O país chorou a morte de um militar da Guarda Nacional Republicana (GNR) na sequência de uma operação antidroga no Guadiana. As reações sucederam-se: o Presidente da República apelou à “honra” de quem serve, os sindicatos exigiram respeito e a ministra da Administração Interna prometeu medidas. Mas, no fundo, paira no ar uma sensação de desgaste e que o Estado já só reage em modo de emergência.
A exaustão institucional sente-se também na Justiça. O caso Ivo Rosa voltou às manchetes, reabrindo o debate sobre a independência dos magistrados e a confiança pública no sistema. Enquanto isso, o Ministério Público passou mais de uma semana sem acesso a processos digitais nos Tribunais Administrativos e Fiscais, um episódio que seria quase cómico, não fosse trágico, num país que há anos promete “digitalização da justiça”. A Operação Lex, as buscas à KPMG e ao Novo Banco completaram o retrato: um sistema judicial lento, sobrecarregado e vulnerável ao descrédito.
Longe dos tribunais, a vida decorreu entre crimes e cheias. As notícias multiplicaram-se: homicídios em Sintra e Setúbal, assaltos violentos, casos de abuso e sequestros. Ao mesmo tempo, foram relatados vários casos de abuso sexual, violência doméstica e exploração de menores.

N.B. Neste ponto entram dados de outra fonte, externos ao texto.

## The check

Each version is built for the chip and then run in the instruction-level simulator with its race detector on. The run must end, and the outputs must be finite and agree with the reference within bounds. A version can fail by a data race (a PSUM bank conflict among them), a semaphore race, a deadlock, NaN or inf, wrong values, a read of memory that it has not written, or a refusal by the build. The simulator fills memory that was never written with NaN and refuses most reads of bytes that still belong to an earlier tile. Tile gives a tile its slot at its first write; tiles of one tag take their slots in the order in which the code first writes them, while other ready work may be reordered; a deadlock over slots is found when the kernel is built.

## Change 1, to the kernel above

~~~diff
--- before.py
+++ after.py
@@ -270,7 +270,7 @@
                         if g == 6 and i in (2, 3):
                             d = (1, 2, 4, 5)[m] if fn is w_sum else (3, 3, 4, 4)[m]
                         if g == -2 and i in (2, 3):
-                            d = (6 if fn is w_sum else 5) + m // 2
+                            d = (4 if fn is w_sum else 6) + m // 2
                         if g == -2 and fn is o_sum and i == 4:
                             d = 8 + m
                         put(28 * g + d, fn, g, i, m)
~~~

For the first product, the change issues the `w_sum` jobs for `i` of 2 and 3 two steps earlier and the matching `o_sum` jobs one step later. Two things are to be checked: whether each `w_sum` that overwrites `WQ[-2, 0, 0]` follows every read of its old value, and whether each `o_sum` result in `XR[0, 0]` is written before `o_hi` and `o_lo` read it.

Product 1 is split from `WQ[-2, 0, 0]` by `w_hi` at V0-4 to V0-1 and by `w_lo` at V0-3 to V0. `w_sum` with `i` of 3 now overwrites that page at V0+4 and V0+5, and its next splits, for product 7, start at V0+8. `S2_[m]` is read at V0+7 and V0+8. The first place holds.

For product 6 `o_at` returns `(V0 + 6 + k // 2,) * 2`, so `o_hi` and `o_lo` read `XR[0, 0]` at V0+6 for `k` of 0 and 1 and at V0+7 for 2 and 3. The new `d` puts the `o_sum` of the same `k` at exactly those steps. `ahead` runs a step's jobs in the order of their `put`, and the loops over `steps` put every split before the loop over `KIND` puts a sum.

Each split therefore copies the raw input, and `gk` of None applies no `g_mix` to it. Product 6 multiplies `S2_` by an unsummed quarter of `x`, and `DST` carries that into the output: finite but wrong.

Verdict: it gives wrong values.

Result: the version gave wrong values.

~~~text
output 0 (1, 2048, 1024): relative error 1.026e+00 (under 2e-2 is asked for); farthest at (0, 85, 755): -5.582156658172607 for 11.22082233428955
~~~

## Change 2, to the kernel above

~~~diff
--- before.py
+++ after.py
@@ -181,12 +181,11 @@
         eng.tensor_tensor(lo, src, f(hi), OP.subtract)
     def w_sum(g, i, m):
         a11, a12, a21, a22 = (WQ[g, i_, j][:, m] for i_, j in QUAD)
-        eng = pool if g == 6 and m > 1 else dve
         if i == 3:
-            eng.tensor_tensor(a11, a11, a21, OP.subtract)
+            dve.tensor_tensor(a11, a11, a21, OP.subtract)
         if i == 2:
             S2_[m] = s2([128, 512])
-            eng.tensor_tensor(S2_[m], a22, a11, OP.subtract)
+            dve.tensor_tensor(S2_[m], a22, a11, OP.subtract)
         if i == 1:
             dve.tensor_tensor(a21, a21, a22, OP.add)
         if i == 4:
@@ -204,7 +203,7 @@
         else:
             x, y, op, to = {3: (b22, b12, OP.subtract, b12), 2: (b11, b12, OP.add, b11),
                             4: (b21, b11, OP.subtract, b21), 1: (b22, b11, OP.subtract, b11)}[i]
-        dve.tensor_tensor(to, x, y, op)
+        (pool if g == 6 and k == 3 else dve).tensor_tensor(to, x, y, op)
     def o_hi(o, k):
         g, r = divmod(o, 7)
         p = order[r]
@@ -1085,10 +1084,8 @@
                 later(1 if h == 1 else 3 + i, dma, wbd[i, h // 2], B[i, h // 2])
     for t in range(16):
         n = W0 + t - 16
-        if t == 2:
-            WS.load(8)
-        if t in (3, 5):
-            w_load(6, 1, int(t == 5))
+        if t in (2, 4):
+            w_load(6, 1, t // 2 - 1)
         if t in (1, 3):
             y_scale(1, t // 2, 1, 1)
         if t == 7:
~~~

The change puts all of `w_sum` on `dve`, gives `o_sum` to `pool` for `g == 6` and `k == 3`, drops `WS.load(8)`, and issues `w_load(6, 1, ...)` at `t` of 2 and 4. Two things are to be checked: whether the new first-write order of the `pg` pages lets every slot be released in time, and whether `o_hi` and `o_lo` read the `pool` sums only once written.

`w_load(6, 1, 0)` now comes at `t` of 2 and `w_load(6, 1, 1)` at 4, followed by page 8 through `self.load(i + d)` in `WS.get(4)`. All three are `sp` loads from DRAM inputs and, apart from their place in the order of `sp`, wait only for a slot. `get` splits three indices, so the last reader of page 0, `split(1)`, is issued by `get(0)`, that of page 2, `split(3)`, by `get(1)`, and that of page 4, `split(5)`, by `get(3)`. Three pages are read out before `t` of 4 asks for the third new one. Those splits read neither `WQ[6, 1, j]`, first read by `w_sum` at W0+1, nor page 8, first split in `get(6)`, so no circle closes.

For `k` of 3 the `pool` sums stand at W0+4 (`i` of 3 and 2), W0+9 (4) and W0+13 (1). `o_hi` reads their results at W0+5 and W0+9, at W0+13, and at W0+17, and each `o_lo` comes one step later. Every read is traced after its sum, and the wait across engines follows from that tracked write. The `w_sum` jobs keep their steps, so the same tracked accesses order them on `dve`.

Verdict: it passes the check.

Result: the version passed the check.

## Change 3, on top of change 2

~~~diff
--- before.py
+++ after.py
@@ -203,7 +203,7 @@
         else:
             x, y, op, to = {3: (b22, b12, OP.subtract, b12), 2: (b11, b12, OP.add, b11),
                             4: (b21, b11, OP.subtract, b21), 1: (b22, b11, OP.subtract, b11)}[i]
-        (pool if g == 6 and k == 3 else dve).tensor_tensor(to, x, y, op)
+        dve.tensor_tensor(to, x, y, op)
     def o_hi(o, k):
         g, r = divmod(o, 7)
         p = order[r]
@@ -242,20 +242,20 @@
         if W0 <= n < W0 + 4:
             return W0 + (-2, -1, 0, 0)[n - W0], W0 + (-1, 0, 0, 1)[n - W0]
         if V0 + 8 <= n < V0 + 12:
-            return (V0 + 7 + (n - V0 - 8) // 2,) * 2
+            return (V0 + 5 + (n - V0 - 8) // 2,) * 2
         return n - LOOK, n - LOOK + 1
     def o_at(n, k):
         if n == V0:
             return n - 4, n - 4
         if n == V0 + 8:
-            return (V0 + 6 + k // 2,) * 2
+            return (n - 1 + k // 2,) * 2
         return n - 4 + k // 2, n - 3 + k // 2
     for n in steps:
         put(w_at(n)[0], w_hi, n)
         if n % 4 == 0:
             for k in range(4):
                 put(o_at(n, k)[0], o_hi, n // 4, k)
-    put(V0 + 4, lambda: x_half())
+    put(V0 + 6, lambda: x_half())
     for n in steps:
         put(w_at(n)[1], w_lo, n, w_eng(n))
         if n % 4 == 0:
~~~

Paralelamente, a chuva chegou em força. Todos os distritos continentais estiveram sob aviso amarelo. As ruas de Lisboa, Oeiras e Faro ficaram submersas, numa repetição quase ritual do que acontece todos os outonos. Como se o país tivesse aceitado viver num ciclo de emergência permanente, entre crimes anunciados e cheias inevitáveis.
No plano político, o Governo aprovou a subida da idade máxima de ingresso na Polícia de Segurança Pública (PSP) para 35 anos e aboliu o requisito da altura mínima. É uma medida pragmática, mas que evidencia a dificuldade em atrair recursos humanos. A crise nas fileiras das Forças de Segurança é, afinal, mais profunda do que a simples falta de candidatos: é o reflexo de uma desmotivação estrutural num país que pede muito e paga pouco a quem satisfaz as necessidades de segurança dos cidadãos.
Entretanto, a imigração voltou ao debate. A Agência para a Integração Migrações e Asilo (AIMA), sucessora do extinto Serviço de Estrangeiros e Fronteiras (SEF), continua sem rumo nem voz. Marcelo Rebelo de Sousa admitiu que “é fácil fomentar a insegurança” com o tema, uma observação certeira num tempo em que o medo se converte rapidamente em argumento político.
No mundo, o caos não foi menor. O furacão Melissa devastou a Jamaica e deixou um rasto de destruição nas Caraíbas. A guerra na Ucrânia entrou numa fase paradoxal: Moscovo falou em cessar-fogo enquanto Zelensky ordenava novos ataques. E, do outro lado do Atlântico, Donald Trump anunciou a retoma dos testes nucleares, sinal de que a retórica da Guerra Fria voltou a pairar sobre o planeta.
Entre as ruínas e as promessas, o mundo parece caminhar com pressa mas sem direção. O mesmo se pode dizer de Portugal. Há uma fadiga coletiva que atravessa as instituições e as ruas. Chove nos telhados e chove no Estado. A morte de um militar da GNR, as sirenes das ambulâncias, o ruído das cheias e o som dos protestos fazem parte da mesma banda sonora: a de um país que resiste, mas já sem grande fôlego.
No fim, resta a sensação de que a segurança física, social e democrática é o bem mais frágil da nossa época. E que, talvez, o verdadeiro estado de alerta não seja meteorológico, mas civilizacional.